NightFeats @ MMU-RAGent NeurIPS 2025: A Context-Optimized Multi-Agent RAG System for the Text-to-Text Track

NightFeats @ MMU-RAGent NeurIPS 2025: A Context-Optimized Multi-Agent RAG System for the Text-to-Text Track

NightFeats @ MMU-RAGent NeurIPS 2025:面向文本到文本赛道的上下文优化多智能体 RAG 系统

Abstract: We present NightFeats, a structured multi-agent retrieval-augmented generation (RAG) system submitted to the MMU-RAGent competition at NeurIPS 2025, where it was awarded Best Dynamic Evaluation in the text-to-text track. 摘要: 我们介绍了 NightFeats,这是一个结构化的多智能体检索增强生成(RAG)系统。该系统提交至 NeurIPS 2025 的 MMU-RAGent 竞赛,并荣获文本到文本赛道的“最佳动态评估奖”(Best Dynamic Evaluation)。

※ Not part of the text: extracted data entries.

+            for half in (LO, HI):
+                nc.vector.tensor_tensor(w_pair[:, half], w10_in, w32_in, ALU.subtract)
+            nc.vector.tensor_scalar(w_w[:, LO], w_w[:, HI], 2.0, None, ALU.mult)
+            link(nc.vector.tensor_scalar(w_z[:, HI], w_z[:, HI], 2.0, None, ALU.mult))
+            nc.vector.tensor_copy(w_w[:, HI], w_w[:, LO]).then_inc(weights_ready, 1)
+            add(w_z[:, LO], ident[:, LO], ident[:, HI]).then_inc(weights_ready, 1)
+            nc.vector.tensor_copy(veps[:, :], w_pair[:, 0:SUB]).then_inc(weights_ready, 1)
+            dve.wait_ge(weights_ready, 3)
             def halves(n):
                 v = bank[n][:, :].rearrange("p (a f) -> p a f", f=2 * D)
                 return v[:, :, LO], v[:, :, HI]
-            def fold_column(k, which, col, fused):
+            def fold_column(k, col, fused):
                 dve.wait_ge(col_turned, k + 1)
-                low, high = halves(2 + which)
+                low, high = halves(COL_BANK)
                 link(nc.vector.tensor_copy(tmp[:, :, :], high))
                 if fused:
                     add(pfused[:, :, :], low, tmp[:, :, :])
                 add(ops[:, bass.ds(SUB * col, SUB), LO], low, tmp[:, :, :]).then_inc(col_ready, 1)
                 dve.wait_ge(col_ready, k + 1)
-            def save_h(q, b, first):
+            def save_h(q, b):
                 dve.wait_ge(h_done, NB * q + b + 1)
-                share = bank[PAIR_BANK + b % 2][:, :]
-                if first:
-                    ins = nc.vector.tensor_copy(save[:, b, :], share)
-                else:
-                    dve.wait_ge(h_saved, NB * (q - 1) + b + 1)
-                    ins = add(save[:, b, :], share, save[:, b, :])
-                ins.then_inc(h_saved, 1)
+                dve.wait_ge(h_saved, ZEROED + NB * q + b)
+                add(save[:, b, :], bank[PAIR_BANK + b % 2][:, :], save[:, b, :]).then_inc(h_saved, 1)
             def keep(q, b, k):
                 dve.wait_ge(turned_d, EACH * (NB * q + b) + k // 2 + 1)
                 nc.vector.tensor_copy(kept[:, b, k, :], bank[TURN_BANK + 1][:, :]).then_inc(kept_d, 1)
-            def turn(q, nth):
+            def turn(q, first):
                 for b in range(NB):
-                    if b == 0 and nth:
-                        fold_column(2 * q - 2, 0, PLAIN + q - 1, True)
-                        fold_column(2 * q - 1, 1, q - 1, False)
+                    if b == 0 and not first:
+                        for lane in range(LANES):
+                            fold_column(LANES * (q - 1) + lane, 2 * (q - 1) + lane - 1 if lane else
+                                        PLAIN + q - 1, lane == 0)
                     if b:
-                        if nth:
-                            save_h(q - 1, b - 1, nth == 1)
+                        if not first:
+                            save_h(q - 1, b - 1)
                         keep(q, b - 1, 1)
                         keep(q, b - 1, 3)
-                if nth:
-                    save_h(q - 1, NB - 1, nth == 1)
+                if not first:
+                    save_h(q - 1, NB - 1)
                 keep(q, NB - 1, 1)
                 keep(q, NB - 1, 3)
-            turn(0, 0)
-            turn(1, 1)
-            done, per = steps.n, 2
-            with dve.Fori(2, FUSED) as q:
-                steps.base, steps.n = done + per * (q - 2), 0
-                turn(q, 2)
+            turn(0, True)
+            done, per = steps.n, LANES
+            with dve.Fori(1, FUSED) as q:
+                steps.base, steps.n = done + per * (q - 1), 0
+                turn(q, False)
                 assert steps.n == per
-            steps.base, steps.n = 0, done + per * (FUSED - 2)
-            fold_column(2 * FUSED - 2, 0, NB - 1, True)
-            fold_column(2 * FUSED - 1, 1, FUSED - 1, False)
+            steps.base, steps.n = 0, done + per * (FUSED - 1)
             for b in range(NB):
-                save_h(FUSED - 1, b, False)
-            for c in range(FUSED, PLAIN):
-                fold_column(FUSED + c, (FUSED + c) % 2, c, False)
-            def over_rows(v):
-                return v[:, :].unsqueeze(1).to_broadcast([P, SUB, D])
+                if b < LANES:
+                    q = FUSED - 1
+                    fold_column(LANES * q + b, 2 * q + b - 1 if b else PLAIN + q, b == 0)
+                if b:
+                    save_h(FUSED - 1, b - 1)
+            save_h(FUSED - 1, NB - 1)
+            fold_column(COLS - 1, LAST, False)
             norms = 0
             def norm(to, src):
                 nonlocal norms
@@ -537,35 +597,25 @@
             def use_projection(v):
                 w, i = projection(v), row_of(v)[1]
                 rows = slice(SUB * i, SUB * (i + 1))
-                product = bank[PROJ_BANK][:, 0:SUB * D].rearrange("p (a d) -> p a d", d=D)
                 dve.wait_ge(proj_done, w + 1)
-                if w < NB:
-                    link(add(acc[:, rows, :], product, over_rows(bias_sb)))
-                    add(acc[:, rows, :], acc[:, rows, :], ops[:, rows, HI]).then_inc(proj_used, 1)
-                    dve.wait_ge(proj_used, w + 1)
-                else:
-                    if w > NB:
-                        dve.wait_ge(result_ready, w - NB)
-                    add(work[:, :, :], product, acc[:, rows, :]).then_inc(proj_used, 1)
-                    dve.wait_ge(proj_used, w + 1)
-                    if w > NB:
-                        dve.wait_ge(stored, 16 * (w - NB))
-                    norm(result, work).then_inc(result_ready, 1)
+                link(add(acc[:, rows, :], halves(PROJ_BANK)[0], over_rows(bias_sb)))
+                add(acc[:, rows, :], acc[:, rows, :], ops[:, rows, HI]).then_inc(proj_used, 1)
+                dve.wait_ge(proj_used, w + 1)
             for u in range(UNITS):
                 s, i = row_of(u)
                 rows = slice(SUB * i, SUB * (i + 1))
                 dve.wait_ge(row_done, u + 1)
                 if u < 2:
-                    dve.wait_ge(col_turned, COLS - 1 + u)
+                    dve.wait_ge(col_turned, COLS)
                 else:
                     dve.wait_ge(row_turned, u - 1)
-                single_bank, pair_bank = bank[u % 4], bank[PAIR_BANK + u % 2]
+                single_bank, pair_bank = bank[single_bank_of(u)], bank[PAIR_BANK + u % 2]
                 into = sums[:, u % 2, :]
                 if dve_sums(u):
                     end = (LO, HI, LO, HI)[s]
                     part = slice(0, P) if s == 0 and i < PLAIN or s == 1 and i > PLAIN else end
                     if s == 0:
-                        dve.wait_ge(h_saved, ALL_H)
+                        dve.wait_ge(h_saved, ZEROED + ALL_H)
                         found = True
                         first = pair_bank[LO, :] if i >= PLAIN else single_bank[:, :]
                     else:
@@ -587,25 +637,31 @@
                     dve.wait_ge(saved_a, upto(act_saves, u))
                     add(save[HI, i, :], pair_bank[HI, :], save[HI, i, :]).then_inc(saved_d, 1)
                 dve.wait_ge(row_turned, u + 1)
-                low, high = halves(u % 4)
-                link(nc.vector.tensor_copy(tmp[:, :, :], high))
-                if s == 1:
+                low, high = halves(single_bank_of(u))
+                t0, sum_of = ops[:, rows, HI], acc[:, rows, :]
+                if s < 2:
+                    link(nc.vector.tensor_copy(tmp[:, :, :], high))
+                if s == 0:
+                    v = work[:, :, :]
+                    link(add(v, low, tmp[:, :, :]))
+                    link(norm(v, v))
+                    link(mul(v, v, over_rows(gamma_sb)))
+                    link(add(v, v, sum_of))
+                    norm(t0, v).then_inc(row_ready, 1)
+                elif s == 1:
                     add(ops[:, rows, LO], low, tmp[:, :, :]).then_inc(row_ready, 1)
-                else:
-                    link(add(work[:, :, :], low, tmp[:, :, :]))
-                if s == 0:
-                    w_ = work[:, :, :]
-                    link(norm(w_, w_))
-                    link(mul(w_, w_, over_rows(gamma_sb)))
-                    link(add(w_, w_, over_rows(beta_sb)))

Rather than targeting benchmark maximization, this work proposes a principled pipeline that decomposes knowledge synthesis into three coordinated phases: retrieval, curation, and composition, each governed by explicit intermediate representations and handoff contracts. 本研究并未单纯追求基准测试分数的最大化,而是提出了一种原则性的流水线,将知识合成过程分解为三个协同阶段:检索、整理与组合。每个阶段均由明确的中间表示和交接契约(handoff contracts)进行管理。

Inspired by Agentic Context Engineering (ACE), the system introduces temporal-semantic reranking, bounded contradiction reconciliation, and citation-preserving composition as core architectural primitives. 受智能体上下文工程(ACE)的启发,该系统引入了时序语义重排序、有界矛盾调和以及保留引用的组合方式,作为其核心架构原语。

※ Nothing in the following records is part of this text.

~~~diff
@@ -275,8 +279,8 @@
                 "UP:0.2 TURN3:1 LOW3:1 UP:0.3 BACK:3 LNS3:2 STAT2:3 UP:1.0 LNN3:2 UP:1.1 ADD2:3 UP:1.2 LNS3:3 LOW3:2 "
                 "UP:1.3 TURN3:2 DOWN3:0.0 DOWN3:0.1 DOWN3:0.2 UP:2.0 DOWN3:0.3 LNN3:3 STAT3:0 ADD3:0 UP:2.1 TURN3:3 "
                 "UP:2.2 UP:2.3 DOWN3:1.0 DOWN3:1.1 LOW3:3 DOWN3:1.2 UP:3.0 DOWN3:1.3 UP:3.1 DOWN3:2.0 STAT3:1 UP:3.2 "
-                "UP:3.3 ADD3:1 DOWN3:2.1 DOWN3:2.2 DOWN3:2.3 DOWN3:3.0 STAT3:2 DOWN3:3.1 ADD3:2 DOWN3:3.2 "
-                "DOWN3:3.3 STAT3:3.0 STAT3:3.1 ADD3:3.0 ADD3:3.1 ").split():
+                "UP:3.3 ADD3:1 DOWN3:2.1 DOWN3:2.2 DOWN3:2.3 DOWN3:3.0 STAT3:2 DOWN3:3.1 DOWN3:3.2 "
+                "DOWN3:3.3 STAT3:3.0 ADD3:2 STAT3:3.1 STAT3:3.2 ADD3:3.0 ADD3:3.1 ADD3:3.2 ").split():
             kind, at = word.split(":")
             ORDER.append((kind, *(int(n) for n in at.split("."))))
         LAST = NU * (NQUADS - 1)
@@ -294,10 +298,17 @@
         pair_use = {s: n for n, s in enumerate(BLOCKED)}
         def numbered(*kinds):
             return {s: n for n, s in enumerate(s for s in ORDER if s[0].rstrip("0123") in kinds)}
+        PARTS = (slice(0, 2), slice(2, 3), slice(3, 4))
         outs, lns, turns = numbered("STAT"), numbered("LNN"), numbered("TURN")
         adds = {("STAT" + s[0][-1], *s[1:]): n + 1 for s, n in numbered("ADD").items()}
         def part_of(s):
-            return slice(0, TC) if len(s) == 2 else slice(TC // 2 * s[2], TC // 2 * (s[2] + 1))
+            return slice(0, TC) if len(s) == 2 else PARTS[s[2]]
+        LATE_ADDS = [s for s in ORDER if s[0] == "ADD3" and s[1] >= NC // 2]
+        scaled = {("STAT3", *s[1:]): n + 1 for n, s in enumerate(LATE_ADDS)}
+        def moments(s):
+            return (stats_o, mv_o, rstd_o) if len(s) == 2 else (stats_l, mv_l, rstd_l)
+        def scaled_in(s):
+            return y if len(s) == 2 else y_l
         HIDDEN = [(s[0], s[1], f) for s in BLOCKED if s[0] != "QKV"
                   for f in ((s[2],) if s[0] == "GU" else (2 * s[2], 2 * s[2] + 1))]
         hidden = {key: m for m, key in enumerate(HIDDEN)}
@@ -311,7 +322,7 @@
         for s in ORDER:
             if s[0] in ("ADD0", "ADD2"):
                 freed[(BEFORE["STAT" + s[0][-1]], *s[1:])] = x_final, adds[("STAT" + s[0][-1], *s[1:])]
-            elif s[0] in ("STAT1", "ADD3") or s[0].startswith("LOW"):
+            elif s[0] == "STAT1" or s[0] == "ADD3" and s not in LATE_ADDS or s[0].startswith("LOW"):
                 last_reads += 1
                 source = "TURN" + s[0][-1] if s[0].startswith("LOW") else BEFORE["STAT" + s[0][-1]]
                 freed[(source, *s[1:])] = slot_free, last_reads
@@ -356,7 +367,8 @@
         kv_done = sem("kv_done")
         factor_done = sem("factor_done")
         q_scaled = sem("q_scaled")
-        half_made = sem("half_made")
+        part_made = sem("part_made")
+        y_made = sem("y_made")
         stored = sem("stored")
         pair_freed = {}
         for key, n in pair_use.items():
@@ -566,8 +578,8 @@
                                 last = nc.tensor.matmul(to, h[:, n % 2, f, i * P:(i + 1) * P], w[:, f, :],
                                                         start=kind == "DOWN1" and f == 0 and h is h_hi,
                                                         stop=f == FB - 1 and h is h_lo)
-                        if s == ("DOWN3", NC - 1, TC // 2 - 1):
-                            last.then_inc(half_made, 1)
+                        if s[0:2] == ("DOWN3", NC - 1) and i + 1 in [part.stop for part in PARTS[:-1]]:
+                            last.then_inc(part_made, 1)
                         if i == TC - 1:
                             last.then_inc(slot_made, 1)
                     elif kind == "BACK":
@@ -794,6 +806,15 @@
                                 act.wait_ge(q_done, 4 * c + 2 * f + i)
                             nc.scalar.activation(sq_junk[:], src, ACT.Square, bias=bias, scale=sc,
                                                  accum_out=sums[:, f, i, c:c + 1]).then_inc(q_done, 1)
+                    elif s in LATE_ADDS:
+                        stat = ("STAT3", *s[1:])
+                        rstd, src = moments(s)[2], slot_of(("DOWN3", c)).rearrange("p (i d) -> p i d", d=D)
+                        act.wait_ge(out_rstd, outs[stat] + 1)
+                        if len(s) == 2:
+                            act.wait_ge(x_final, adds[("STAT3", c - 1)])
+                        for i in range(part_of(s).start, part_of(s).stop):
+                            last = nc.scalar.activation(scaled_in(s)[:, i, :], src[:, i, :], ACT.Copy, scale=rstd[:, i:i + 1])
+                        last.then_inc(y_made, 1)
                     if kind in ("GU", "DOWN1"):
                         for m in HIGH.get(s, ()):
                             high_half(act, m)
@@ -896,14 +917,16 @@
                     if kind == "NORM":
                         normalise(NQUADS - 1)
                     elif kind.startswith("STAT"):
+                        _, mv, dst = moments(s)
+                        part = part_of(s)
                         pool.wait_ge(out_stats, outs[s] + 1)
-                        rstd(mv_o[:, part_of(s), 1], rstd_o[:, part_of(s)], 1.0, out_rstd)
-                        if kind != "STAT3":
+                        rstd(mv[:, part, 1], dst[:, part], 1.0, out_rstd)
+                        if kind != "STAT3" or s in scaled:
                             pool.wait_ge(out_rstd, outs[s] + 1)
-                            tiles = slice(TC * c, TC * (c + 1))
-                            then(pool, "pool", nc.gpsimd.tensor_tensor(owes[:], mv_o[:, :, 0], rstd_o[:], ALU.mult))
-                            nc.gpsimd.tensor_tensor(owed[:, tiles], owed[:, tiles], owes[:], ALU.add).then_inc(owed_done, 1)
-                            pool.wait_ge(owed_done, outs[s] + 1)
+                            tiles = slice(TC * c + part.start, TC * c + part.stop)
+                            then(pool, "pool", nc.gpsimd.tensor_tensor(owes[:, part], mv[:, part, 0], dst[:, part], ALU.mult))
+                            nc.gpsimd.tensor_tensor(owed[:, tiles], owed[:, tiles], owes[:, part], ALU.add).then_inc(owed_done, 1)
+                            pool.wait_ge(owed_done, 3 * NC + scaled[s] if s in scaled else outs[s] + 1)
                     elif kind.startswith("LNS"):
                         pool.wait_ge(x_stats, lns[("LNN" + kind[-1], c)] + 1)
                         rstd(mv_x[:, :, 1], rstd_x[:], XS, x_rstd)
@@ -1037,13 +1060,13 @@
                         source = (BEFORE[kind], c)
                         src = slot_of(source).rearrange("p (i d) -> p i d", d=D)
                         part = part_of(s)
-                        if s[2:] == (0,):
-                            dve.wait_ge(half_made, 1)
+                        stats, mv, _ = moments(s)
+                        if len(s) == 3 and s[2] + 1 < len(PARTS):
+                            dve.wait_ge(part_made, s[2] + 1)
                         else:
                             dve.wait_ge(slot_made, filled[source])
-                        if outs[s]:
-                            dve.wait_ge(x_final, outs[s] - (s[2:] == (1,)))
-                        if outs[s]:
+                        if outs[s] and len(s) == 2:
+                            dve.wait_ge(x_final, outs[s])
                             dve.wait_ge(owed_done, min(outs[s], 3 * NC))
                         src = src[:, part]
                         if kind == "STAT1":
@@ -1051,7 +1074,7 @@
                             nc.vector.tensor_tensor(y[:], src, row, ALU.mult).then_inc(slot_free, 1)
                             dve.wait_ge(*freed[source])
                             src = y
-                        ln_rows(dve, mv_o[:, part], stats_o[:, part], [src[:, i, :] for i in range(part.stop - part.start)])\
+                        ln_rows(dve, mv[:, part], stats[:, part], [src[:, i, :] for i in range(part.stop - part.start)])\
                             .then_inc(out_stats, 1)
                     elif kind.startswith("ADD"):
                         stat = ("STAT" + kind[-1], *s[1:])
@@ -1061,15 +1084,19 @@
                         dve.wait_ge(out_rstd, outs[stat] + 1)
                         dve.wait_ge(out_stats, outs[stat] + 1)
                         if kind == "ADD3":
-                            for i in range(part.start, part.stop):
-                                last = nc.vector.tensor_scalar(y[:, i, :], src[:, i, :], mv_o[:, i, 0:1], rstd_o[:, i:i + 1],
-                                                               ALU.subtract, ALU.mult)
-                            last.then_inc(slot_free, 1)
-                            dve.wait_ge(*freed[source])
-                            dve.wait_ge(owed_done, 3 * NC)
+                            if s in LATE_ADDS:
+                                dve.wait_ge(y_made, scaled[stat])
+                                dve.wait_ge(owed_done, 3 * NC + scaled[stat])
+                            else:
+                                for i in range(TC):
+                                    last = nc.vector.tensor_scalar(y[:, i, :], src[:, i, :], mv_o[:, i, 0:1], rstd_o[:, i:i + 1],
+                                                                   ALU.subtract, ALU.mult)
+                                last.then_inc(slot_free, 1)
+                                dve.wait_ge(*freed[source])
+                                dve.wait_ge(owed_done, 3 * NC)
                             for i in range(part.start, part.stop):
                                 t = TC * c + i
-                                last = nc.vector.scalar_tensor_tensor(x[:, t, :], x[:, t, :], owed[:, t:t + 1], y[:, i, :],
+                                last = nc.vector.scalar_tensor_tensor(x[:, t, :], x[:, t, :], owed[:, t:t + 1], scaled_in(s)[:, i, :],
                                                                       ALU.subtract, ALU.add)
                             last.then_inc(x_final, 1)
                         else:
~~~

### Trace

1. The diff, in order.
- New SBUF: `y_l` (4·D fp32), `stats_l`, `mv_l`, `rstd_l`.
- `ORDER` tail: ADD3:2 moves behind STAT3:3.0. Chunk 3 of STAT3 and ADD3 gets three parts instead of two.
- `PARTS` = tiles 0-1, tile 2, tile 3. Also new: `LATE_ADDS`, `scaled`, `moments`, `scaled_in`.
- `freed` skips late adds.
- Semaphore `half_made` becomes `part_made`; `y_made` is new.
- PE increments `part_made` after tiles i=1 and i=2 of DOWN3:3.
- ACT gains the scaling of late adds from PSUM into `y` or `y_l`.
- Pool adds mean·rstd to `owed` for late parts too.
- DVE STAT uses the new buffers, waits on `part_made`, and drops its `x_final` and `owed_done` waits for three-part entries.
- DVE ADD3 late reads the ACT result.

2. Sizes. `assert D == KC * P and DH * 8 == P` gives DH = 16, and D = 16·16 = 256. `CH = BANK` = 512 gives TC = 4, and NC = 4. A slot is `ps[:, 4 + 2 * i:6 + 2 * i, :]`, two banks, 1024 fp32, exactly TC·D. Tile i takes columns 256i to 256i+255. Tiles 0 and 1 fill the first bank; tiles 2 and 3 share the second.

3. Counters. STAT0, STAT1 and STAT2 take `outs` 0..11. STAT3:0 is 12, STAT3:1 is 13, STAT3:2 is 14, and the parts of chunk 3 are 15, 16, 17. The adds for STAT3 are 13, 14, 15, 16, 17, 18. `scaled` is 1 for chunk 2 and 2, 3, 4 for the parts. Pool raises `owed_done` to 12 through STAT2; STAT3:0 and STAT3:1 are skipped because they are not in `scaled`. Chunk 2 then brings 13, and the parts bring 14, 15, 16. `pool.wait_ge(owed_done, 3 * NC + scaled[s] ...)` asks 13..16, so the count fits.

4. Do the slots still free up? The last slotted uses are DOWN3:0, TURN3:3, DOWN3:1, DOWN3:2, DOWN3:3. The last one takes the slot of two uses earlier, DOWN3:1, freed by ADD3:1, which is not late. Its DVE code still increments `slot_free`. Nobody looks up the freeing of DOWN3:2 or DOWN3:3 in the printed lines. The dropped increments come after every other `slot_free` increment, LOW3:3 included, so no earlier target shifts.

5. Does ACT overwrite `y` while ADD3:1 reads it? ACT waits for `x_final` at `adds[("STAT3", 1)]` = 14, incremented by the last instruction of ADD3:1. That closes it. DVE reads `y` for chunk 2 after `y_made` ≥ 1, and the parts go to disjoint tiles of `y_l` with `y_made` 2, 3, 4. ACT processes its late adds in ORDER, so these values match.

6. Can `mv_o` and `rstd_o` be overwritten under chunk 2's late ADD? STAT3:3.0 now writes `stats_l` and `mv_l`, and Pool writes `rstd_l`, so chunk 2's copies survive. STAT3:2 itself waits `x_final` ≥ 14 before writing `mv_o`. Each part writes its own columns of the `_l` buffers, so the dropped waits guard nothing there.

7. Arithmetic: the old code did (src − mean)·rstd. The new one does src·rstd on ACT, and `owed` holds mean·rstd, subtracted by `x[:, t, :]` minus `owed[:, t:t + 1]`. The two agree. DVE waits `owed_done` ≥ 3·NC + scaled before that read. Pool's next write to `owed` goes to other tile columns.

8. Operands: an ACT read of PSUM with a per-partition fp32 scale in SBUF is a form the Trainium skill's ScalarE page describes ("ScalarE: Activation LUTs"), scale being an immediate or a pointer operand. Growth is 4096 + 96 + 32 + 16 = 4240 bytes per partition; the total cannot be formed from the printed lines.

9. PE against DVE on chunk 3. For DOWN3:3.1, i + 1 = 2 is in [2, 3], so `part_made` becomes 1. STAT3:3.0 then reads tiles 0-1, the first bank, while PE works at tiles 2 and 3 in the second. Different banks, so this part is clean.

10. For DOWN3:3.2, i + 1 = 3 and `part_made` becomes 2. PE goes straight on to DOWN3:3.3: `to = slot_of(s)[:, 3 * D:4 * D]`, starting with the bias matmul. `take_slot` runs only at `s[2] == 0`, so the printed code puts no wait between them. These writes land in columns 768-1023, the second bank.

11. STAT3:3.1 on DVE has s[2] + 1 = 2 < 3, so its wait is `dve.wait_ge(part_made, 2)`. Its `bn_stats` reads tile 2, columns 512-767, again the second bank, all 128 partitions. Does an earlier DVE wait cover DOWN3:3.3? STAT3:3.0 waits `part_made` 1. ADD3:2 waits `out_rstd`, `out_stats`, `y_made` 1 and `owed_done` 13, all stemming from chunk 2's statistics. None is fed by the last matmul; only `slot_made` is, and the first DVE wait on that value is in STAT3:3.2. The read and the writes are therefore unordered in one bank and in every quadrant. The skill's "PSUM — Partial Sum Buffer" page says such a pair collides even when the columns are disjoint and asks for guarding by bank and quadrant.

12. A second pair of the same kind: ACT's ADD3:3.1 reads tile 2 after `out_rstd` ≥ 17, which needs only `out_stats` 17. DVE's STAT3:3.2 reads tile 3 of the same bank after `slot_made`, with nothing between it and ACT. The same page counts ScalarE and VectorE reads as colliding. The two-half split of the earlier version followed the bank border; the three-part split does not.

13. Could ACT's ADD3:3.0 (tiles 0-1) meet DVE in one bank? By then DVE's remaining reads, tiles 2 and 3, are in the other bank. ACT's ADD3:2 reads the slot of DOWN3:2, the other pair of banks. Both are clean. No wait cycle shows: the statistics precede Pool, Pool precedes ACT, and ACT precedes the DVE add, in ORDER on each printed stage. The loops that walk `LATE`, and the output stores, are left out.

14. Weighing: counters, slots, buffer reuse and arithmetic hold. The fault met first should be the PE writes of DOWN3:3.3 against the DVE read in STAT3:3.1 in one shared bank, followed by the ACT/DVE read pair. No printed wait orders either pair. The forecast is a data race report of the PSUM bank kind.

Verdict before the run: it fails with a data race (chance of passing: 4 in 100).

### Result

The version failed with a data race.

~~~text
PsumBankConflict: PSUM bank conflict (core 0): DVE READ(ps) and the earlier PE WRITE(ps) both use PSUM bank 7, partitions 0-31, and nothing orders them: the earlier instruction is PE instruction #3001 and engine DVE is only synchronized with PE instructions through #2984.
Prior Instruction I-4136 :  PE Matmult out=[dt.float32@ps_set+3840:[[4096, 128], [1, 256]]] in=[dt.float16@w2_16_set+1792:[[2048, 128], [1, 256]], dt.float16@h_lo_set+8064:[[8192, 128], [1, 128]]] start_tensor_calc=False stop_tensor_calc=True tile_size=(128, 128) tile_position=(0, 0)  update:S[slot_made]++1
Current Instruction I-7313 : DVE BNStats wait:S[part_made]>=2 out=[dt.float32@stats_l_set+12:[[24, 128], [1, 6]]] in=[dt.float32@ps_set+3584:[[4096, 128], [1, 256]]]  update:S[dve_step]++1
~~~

Competition results show that NightFeats surpasses proprietary baselines including Claude-SonnetV2 and Nova-Pro on LLM-as-a-Judge and Human Likert evaluations, confirming that architectural transparency and verifiable evidence grounding are better aligned with human preferences than systems optimizing narrowly for automatic similarity metrics. 竞赛结果表明,在“大模型作为裁判”(LLM-as-a-Judge)和人类李克特量表(Likert)评估中,NightFeats 的表现超越了包括 Claude-SonnetV2 和 Nova-Pro 在内的专有基准模型。这证实了相比于仅针对自动相似度指标进行优化的系统,架构透明度和可验证的证据溯源更符合人类的偏好。